To start the lesson, ask students what they already know about slope. They may know terms such as rate of change and rise over run. Often, students have recollection of these terms but don't remember or understand what they mean or how they relate to slope.
Ask students what it means to have positive or negative
slope. Encourage a student to come to the front of the room and draw a
line with positive slope. Ask classmates if they agree that the line
has positive slope, and then ask how they can tell.
A line with positive slope is pointing upward as you
look to the right. You always want to see if the line is pointing
upward or downward on the right side of the graph, just as we read to the right.
Sketch these two lines with positive slope for students to see.
Ask students to tell you all they can about the two graphs. What's the
same? What's different? Emphasize that although both lines have
positive slope, there is something different about the direction in
which they point. Explain that this description of how slanted a line is can be described by a number called its slope.
Now, draw a third line that has the same slope as the first line, but a different y-intercept. Ask students again for comparisons.
Students should eventually recognize that the third line has the same
slope as the first line. Once they do, they are ready to think about
the slope number as a description of how slanted a line is.
Use the activity sheet for practice and enforcement.
The activity sheet guides students through a process for finding the
slope of a given line. Page 1 is meant to be completed as a class, so
having an overhead slide of this page will be helpful.
Distribute the activity sheets and make sure each student has 1
or 2 colored pencils. Many students enjoy using a colored pencil to
draw and shade the slope triangle, and doing so makes the lesson more
memorable. You might ask students to use one color when they're drawing
the triangle for a line with positive slope, and another color for
triangles representing negative slope.
Shade in the slope triangles with students as shown below.
Encourage students to simplify their fractions on page 1 of the
activity sheet. Point out that for each line, the simplified forms of
the fractions are equivalent — no matter which two points on the line
you student use, or how large the triangle is, you get the correct
On page 2, students are given the slope triangle in the first 3
examples (the top row). In the next 3 examples (middle row), they are
given only the points to use to draw the triangle. In the last 3
examples (bottom row), students have to find the points themselves
before drawing the triangle and determining the slope. The idea here is
to gradually get students comfortable with finding the slope.
While students work on page 2, be sure that they:
- Simplify all fractions
- Determine which lines have negative slope and use a negative fraction to represent the slope of these lines.
This exercise provides students with the skill of finding the
slope of a line from a graph. This skill can be applied to less
abstract examples using real data from a table or a graph.
Questions for Students
1. Which, if any, of the fractions did you have to simplify when you found the slope of a line? How can you avoid the need to simplify a fraction?
2. Suppose you have identified 3 slope triangles for a line to help you find the correct slope. What can you say about the relationship between these triangles?
3. Explain the difference between a line with positive slope and a line with negative slope.
4. Explain the difference between a line with slope 1/2 and a line with slope 2/1.

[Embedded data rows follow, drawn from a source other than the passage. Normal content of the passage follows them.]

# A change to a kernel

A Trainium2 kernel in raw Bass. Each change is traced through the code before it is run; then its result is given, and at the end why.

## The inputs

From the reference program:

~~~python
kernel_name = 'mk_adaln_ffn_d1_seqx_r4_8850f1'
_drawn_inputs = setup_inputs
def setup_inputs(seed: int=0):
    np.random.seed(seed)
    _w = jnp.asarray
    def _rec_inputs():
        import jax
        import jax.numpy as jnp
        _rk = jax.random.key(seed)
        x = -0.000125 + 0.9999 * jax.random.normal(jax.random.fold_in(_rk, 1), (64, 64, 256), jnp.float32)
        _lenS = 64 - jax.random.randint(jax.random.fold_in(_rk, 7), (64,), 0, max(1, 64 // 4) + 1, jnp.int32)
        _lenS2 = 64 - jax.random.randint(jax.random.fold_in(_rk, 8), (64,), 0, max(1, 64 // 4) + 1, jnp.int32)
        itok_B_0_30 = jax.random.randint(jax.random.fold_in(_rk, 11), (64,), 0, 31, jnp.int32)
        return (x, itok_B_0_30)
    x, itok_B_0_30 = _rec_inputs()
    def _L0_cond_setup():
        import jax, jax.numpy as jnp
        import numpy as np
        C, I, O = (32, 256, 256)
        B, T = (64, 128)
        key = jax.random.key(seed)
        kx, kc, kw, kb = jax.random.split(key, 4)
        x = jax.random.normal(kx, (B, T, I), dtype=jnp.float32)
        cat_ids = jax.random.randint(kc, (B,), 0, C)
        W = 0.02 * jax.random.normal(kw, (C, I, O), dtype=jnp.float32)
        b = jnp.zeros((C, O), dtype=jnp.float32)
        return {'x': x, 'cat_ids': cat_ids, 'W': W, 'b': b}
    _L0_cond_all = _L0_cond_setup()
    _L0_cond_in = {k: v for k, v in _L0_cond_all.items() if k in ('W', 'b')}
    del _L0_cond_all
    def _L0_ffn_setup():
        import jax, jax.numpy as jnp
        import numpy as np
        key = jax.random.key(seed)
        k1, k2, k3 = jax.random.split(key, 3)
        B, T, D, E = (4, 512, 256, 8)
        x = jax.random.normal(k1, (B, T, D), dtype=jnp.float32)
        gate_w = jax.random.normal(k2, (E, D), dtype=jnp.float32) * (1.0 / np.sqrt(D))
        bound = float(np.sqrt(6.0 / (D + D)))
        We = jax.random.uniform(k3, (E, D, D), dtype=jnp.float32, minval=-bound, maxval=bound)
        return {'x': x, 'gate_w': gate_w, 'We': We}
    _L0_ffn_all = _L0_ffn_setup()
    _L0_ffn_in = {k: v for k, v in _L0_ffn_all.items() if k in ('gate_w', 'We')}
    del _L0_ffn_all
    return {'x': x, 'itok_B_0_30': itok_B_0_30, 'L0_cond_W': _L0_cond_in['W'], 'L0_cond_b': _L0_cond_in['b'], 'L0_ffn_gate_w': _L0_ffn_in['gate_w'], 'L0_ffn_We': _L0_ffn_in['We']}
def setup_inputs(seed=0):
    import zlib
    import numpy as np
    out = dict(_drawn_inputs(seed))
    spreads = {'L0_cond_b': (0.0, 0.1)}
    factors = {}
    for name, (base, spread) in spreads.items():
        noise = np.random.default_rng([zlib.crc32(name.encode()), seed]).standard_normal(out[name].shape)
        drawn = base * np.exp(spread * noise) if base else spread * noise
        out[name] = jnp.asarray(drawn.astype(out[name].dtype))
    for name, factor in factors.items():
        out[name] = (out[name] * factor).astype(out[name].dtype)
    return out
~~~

- Describe what effect using slope triangles had on student understanding of slope.
- What difficulties did students have with this activity?
- How could you extend this activity to rate-of-change problems in the curriculum?
- Describe the effect using colored pencils has on student comprehension of slope.
Students will be able to:
- Determine if the slope of a line is positive or negative
- Express the slope of a line as a fraction
Common Core State Standards – Mathematics
Grade 8, Expression/Equation
Use similar triangles to explain why the slope m is the same between any two distinct points on a non-vertical line in the coordinate plane; derive the equation y = mx for a line through the origin and the equation y = mx + b for a line intercepting the vertical axis at b.
Grade 8, Functions
Construct a function to model a linear relationship between two quantities. Determine the rate of change and initial value of the function from a description of a relationship or from two (x, y) values, including reading these from a table or from a graph. Interpret the rate of change and initial value of a linear function in terms of the situation it models, and in terms of its graph or a table of values.